Deep brain stimulation

Deep brain stimulation (DBS) especially in the subthalamic nucleus (STN), ventral intermediate nucleus (VIM), and globus pallidus pars internus (GPi) has been developed especially for the treatment of the motor symptoms of PD mainly for tremors at rest which is resistant to pharmacotherapy.

Other compounds

Caffeine: Many studies have shown that Drinking coffee reduces the risk of developing PD [103]. Caffeine intake has shown symptomatic benefits in PD patients [104].

Inosine: Inosine is a precursor molecule of urate and its administration leads to increase in serum urate levels. Elevated Urate levels increases the antioxidant activity in substantia nigra pars compacta dopaminergic neurons and protects against 6-OHDA toxicity [105]. Some studies proved that Inosine is safe and triggers urate levels in cerebro spinal fluid and serum which decelerates PD progression [106].

Nicotine: Epidemiological Studies during the last few decades have shown an inverse relation between PD susceptibility and tobacco consumption. PD is found to be less prevalent among smokers than non-smokers [107]. Nicotine up-regulates anti-apoptotic proteins which prevents or slows down the neurodegeneration [108]. Nicotine activates the enzymes of the cytochrome P450 family which detoxifys neurotoxins [109]. Studies on non-human primates have shown that Nicotine protects from toxin-induced nigrostriatal degeneration [110].

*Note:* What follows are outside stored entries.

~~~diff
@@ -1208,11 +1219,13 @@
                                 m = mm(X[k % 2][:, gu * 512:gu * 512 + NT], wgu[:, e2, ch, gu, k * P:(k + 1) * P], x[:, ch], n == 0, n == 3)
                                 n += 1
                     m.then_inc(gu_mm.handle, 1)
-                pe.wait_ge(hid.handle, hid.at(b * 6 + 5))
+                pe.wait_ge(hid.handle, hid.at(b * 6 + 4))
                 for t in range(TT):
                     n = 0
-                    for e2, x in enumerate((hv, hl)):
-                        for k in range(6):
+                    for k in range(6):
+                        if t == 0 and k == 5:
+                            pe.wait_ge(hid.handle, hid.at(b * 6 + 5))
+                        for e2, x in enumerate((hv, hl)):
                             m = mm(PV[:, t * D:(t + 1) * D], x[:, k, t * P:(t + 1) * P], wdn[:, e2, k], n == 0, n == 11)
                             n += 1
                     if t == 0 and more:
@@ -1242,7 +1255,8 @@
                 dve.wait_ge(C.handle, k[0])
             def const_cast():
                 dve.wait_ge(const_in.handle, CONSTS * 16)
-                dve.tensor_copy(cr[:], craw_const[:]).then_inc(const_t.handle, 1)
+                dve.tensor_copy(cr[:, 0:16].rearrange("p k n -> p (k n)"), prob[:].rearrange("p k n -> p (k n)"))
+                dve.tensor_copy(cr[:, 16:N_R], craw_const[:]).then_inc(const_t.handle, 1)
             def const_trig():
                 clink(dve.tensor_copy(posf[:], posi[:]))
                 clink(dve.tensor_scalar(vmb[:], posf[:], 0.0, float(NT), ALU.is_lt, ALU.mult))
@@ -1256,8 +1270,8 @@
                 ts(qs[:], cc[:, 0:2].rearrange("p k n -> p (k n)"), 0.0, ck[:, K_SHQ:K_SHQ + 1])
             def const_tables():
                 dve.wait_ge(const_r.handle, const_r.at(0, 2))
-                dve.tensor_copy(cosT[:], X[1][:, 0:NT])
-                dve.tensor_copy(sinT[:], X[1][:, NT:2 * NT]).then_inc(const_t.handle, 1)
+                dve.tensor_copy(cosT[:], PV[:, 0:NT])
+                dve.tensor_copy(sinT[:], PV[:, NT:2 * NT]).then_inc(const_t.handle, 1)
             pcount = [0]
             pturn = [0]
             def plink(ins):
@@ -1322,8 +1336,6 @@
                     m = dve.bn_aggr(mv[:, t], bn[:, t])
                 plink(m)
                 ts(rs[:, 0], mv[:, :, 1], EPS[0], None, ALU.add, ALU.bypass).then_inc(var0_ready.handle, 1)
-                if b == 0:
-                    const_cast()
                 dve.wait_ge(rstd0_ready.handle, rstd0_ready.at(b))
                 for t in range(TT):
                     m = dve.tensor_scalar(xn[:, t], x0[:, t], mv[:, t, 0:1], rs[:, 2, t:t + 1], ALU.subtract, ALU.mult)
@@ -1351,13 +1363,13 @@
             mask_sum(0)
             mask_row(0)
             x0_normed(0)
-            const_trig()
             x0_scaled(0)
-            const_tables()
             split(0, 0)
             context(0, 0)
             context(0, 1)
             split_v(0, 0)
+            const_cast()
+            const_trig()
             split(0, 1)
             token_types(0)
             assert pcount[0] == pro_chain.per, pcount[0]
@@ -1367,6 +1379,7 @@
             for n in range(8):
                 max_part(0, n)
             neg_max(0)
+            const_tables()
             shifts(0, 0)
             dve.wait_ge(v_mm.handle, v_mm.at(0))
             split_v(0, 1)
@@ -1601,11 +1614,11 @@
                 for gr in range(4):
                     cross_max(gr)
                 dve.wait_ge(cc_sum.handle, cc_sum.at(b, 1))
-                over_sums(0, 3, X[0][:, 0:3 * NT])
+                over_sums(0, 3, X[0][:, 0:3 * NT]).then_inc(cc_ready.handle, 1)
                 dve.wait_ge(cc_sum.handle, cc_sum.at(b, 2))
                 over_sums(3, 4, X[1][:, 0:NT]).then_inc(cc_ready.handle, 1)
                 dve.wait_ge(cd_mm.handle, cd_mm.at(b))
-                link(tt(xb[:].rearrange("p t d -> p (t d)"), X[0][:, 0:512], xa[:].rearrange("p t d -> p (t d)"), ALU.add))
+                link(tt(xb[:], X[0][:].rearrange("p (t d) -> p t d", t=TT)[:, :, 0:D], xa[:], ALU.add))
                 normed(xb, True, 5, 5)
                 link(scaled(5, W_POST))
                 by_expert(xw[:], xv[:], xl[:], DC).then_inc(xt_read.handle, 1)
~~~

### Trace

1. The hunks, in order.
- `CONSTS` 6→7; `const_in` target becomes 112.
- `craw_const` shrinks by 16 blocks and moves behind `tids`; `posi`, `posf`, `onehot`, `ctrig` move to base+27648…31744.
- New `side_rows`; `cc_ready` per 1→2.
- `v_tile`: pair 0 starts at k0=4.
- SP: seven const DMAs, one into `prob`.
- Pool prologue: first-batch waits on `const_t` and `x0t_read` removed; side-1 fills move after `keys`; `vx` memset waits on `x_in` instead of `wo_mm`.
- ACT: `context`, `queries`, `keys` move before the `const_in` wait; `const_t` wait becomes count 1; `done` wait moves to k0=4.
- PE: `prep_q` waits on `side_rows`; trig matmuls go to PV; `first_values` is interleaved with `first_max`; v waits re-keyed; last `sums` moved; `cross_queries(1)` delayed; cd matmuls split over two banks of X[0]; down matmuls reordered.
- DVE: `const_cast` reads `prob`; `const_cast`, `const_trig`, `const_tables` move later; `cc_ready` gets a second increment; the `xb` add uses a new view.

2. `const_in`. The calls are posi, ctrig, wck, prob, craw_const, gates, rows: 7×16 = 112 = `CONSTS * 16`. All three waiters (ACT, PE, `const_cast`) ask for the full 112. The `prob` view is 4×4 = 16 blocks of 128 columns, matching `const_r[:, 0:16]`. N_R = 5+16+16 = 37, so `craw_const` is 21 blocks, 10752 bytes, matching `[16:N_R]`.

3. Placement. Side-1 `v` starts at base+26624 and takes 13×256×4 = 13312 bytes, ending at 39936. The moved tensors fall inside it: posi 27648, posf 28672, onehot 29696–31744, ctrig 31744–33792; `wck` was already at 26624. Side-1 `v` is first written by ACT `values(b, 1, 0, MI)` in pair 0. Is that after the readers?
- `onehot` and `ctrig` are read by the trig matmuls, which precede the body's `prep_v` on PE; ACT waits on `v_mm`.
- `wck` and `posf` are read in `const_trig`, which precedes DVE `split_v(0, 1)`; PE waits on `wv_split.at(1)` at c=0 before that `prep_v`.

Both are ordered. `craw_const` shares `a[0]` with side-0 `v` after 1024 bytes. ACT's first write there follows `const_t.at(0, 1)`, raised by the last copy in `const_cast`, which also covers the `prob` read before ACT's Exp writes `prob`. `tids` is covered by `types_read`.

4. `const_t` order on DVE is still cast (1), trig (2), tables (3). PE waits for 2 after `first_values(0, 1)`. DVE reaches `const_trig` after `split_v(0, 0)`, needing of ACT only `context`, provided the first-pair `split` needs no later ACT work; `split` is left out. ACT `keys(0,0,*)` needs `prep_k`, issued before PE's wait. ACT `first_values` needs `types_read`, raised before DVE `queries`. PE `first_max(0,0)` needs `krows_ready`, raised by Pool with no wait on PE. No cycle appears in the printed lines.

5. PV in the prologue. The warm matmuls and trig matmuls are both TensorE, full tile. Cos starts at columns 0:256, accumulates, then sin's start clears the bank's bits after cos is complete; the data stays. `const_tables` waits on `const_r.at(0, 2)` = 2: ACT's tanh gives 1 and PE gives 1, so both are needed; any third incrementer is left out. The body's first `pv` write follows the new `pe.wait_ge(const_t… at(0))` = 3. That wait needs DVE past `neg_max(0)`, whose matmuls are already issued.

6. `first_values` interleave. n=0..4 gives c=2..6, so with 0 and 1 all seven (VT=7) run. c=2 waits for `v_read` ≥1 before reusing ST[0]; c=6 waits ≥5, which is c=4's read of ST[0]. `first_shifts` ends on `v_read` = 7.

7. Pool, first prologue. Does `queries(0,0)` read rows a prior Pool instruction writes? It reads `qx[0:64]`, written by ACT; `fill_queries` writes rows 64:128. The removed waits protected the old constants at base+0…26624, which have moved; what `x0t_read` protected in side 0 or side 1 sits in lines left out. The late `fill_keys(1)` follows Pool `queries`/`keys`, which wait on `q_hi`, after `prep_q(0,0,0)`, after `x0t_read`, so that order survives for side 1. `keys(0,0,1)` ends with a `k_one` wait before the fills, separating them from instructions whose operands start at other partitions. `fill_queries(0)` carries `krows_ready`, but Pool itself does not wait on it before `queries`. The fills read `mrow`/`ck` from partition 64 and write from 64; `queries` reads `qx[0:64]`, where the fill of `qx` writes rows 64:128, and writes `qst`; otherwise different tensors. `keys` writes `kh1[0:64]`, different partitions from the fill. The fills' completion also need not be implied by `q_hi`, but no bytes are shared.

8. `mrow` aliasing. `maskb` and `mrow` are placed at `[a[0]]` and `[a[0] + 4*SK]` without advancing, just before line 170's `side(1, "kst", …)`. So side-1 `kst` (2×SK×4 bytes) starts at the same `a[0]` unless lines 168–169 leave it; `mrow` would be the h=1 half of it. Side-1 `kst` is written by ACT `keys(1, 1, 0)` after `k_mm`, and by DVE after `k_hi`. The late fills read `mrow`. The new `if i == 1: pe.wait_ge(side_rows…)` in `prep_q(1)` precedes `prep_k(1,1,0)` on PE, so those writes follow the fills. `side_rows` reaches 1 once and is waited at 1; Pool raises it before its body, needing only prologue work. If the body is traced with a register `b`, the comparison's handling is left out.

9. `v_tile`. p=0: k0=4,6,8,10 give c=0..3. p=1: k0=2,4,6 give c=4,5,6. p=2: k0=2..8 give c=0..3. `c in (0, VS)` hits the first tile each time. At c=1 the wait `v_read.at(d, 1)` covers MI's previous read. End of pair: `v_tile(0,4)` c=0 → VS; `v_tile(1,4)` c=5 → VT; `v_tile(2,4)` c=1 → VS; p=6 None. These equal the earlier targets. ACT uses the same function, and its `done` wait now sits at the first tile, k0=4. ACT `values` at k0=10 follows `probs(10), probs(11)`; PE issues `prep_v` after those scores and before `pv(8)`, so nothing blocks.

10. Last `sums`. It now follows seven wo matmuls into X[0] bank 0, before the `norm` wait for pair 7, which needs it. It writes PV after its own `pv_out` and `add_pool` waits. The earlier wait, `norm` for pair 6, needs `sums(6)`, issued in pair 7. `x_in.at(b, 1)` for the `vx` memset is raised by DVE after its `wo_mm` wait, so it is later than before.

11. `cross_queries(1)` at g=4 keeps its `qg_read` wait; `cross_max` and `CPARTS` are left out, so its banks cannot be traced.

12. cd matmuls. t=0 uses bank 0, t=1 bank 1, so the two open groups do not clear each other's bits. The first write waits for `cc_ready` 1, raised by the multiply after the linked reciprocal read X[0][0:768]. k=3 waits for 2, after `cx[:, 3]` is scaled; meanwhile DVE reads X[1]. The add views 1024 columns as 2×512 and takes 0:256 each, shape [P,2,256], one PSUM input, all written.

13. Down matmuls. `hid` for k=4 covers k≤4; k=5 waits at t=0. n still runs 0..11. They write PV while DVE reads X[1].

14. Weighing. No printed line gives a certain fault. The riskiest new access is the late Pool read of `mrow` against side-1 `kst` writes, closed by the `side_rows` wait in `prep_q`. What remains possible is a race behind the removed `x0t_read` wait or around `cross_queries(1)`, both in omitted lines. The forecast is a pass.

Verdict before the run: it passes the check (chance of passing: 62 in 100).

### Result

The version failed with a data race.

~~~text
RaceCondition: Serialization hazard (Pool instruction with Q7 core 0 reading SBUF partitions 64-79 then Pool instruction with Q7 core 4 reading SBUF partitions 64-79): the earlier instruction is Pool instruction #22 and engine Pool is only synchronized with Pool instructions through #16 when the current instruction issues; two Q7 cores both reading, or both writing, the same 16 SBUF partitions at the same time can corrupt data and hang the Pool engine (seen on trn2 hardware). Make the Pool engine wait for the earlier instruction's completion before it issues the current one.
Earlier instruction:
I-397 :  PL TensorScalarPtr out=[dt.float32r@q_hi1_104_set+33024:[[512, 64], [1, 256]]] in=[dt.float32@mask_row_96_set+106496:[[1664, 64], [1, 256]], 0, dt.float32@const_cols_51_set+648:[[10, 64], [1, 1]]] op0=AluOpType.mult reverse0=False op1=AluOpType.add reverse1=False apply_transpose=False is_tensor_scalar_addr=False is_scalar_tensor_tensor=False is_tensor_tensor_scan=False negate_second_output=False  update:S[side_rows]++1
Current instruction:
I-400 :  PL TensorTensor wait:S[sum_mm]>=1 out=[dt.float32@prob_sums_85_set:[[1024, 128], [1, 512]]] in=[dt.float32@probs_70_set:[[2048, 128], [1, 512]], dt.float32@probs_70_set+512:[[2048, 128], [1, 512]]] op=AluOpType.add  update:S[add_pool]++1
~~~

Herbs: Many herbs have shown potential in the treatment of PD symptoms or to reduce the PD progression. Herbs such as Acanthopanax (Eleutherococcus maxim), Alpinia (A. galanga), Astragalus, Camellia (C. sinensis), Cassia (Cinnamomum fragrans), Chrysanthemum (Chrysanthemum morifolium), Cistanche, Cuscuta (Cuscuta L.), Fraxinus (Fraxinus excelsior), Gastrodia (G. elata), Ginkgo (Ginkgo biloba), Gynostemma (Gynostemma pentaphyllum), Polygonum (Polygonum multiflorum), Pueraria (Pueraria mirifica), Rhodiola (Rhodiola rosea), Scutellaria, Tripterygium (Tripterygium wilfordii), etc. have potential neuro protective properties.

Currently there is no treatment that could completely cure Parkinson’s disease, but very few treatments are available that help in relieving the symptoms and maintaining the quality of life. The conclusions published in the journal Nature Communications, present a better understanding and provide scope for further research towards a possible cure or treatment of Parkinson’s disease. Despite of the advances in understanding the causes of familial forms of this disease, the idiopathic form of Parkinson’s disease which is the most prevalent still remains a mystery.

Conclusion

PD is one of the most common neurodegenerative diseases mostly seen in later ages of life. A combination of environmental and genetic factors is responsible for the abnormal protein aggregation in some specific group of neurons, leading to their dysfunction and eventually death. Genetic factors involving the methylation of DNA affecting genes in the function of mitochondria are found to be one of the most important causes for the pathogenesis of PD. Identifying biomarkers for early detection of PD in humans will undoubtedly improve the early stage therapeutics like immunotherapy. However, efforts in the development of effective alternative treatments for PD and related neurodisorders have increased recently. Logical combination of therapies can be a potent approach for treating synucleinopathies. In the next decade we can see a rise of personalized medicine for the treatment of PD, including familial and sporadic with disease-modifying approaches.